◆ **Assignment**
Output all of the data below exactly as given.
-- Task inputs follows --
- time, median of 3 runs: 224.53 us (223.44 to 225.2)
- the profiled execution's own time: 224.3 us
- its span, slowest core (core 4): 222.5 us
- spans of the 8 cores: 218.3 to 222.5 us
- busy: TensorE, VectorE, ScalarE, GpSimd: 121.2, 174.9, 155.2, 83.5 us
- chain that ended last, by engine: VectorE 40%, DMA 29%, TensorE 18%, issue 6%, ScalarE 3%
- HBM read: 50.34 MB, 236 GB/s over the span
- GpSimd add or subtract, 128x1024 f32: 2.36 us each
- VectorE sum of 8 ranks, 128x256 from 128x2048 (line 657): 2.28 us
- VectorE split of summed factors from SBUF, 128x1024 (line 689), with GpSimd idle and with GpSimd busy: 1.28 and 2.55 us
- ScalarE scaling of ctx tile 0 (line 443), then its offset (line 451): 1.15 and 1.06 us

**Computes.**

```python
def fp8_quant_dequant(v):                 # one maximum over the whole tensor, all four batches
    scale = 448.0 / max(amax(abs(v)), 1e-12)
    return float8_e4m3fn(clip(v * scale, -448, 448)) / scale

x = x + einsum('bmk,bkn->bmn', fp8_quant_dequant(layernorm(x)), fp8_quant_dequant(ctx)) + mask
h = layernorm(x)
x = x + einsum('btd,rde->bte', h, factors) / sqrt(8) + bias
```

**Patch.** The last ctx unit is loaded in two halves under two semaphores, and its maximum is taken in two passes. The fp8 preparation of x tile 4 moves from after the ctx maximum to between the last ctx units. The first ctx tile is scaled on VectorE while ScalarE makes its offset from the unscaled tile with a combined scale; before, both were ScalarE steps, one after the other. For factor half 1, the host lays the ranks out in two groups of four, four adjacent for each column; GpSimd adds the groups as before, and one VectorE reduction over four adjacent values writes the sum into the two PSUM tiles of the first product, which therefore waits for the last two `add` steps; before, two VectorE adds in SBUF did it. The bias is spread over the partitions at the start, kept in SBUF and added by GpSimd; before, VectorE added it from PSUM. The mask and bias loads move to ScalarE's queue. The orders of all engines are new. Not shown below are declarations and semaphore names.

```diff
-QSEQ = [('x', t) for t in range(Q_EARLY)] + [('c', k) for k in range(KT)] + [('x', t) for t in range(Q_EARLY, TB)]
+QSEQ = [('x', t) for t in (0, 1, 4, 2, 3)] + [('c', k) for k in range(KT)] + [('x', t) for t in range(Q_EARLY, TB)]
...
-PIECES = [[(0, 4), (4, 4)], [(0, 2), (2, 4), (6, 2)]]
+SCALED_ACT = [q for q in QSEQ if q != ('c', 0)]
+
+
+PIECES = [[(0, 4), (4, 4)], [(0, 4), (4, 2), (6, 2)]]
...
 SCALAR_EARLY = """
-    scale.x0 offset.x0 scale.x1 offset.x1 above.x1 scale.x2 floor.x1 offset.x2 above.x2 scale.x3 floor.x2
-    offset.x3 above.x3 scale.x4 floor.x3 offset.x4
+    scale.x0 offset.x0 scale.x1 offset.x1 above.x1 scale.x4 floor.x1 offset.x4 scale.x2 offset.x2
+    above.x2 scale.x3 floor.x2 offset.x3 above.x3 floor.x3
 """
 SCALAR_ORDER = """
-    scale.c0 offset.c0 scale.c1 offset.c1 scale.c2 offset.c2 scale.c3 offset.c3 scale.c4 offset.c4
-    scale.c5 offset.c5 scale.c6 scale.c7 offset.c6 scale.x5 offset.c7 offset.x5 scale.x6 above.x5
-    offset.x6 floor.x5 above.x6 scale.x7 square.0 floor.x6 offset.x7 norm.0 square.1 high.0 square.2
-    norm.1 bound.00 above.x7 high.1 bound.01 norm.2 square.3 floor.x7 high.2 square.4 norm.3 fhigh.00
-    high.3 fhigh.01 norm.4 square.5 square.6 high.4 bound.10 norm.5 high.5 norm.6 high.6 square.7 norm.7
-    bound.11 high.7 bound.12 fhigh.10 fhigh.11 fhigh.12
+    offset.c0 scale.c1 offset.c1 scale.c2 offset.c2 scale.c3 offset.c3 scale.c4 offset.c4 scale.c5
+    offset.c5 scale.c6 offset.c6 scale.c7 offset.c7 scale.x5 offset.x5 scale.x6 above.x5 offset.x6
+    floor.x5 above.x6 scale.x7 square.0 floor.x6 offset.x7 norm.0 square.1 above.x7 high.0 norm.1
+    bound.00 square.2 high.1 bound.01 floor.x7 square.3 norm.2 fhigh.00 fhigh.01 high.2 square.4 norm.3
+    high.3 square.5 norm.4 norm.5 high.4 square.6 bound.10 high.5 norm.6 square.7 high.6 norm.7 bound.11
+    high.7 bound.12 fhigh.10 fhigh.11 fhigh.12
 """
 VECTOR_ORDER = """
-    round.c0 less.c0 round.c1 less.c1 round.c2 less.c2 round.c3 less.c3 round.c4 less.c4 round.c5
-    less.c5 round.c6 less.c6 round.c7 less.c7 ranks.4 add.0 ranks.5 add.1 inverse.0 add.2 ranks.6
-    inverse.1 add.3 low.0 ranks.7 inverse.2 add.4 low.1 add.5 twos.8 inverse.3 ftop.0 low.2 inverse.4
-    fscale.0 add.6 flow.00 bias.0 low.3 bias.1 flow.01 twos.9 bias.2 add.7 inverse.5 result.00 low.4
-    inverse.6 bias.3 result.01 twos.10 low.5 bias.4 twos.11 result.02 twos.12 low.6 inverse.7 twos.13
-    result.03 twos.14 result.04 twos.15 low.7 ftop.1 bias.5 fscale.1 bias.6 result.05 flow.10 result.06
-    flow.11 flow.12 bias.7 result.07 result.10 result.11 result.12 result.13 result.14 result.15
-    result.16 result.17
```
-- Task inputs concluded --
◆ **Task output**
- time, median of 3 runs: 224.53 us (223.44 to 225.2)
- the profiled execution's own time: 224.3 us
- its span, slowest core (core 4): 222.5 us
- spans of the 8 cores: 218.3 to 222.5 us
- busy: TensorE, VectorE, ScalarE, GpSimd: 121.2, 174.9, 155.2, 83.5 us
- chain that ended last, by engine: VectorE 40%, DMA 29%, TensorE 18%, issue 6%, ScalarE 3%
- HBM read: 50.34 MB, 236 GB/s over the span
- GpSimd add or subtract, 128x1024 f32: 2.36 us each
- VectorE sum of 8 ranks, 128x256 from 128x2048 (line 657): 2.28 us
- VectorE split of summed factors from SBUF, 128x1024 (line 689), with GpSimd idle and with GpSimd busy: 1.28 and 2.55 us
- ScalarE scaling of ctx tile 0 (line 443), then its offset (line 451): 1.15 and 1.06 us

**Computes.**

```python
def fp8_quant_dequant(v):                 # one maximum over the whole tensor, all four batches
    scale = 448.0 / max(amax(abs(v)), 1e-12)
    return float8_e4m3fn(clip(v * scale, -448, 448)) / scale

x = x + einsum('bmk,bkn->bmn', fp8_quant_dequant(layernorm(x)), fp8_quant_dequant(ctx)) + mask
h = layernorm(x)
x = x + einsum('btd,rde->bte', h, factors) / sqrt(8) + bias
```

**Patch.** The last ctx unit is loaded in two halves under two semaphores, and its maximum is taken in two passes. The fp8 preparation of x tile 4 moves from after the ctx maximum to between the last ctx units. The first ctx tile is scaled on VectorE while ScalarE makes its offset from the unscaled tile with a combined scale; before, both were ScalarE steps, one after the other. For factor half 1, the host lays the ranks out in two groups of four, four adjacent for each column; GpSimd adds the groups as before, and one VectorE reduction over four adjacent values writes the sum into the two PSUM tiles of the first product, which therefore waits for the last two `add` steps; before, two VectorE adds in SBUF did it. The bias is spread over the partitions at the start, kept in SBUF and added by GpSimd; before, VectorE added it from PSUM. The mask and bias loads move to ScalarE's queue. The orders of all engines are new. Not shown below are declarations and semaphore names.

```diff
-QSEQ = [('x', t) for t in range(Q_EARLY)] + [('c', k) for k in range(KT)] + [('x', t) for t in range(Q_EARLY, TB)]
+QSEQ = [('x', t) for t in (0, 1, 4, 2, 3)] + [('c', k) for k in range(KT)] + [('x', t) for t in range(Q_EARLY, TB)]
...
-PIECES = [[(0, 4), (4, 4)], [(0, 2), (2, 4), (6, 2)]]
+SCALED_ACT = [q for q in QSEQ if q != ('c', 0)]
+
+
+PIECES = [[(0, 4), (4, 4)], [(0, 4), (4, 2), (6, 2)]]
...
 SCALAR_EARLY = """
-    scale.x0 offset.x0 scale.x1 offset.x1 above.x1 scale.x2 floor.x1 offset.x2 above.x2 scale.x3 floor.x2
-    offset.x3 above.x3 scale.x4 floor.x3 offset.x4
+    scale.x0 offset.x0 scale.x1 offset.x1 above.x1 scale.x4 floor.x1 offset.x4 scale.x2 offset.x2
+    above.x2 scale.x3 floor.x2 offset.x3 above.x3 floor.x3
 """
 SCALAR_ORDER = """
-    scale.c0 offset.c0 scale.c1 offset.c1 scale.c2 offset.c2 scale.c3 offset.c3 scale.c4 offset.c4
-    scale.c5 offset.c5 scale.c6 scale.c7 offset.c6 scale.x5 offset.c7 offset.x5 scale.x6 above.x5
-    offset.x6 floor.x5 above.x6 scale.x7 square.0 floor.x6 offset.x7 norm.0 square.1 high.0 square.2
-    norm.1 bound.00 above.x7 high.1 bound.01 norm.2 square.3 floor.x7 high.2 square.4 norm.3 fhigh.00
-    high.3 fhigh.01 norm.4 square.5 square.6 high.4 bound.10 norm.5 high.5 norm.6 high.6 square.7 norm.7
-    bound.11 high.7 bound.12 fhigh.10 fhigh.11 fhigh.12
+    offset.c0 scale.c1 offset.c1 scale.c2 offset.c2 scale.c3 offset.c3 scale.c4 offset.c4 scale.c5
+    offset.c5 scale.c6 offset.c6 scale.c7 offset.c7 scale.x5 offset.x5 scale.x6 above.x5 offset.x6
+    floor.x5 above.x6 scale.x7 square.0 floor.x6 offset.x7 norm.0 square.1 above.x7 high.0 norm.1
+    bound.00 square.2 high.1 bound.01 floor.x7 square.3 norm.2 fhigh.00 fhigh.01 high.2 square.4 norm.3
+    high.3 square.5 norm.4 norm.5 high.4 square.6 bound.10 high.5 norm.6 square.7 high.6 norm.7 bound.11
+    high.7 bound.12 fhigh.10 fhigh.11 fhigh.12
 """
 VECTOR_ORDER = """
-    round.c0 less.c0 round.c1 less.c1 round.c2 less.c2 round.c3 less.c3 round.c4 less.c4 round.c5
-    less.c5 round.c6 less.c6 round.c7 less.c7 ranks.4 add.0 ranks.5 add.1 inverse.0 add.2 ranks.6
-    inverse.1 add.3 low.0 ranks.7 inverse.2 add.4 low.1 add.5 twos.8 inverse.3 ftop.0 low.2 inverse.4
-    fscale.0 add.6 flow.00 bias.0 low.3 bias.1 flow.01 twos.9 bias.2 add.7 inverse.5 result.00 low.4
-    inverse.6 bias.3 result.01 twos.10 low.5 bias.4 twos.11 result.02 twos.12 low.6 inverse.7 twos.13
-    result.03 twos.14 result.04 twos.15 low.7 ftop.1 bias.5 fscale.1 bias.6 result.05 flow.10 result.06
-    flow.11 flow.12 bias.7 result.07 result.10 result.11 result.12 result.13 result.14 result.15
-    result.16 result.17
```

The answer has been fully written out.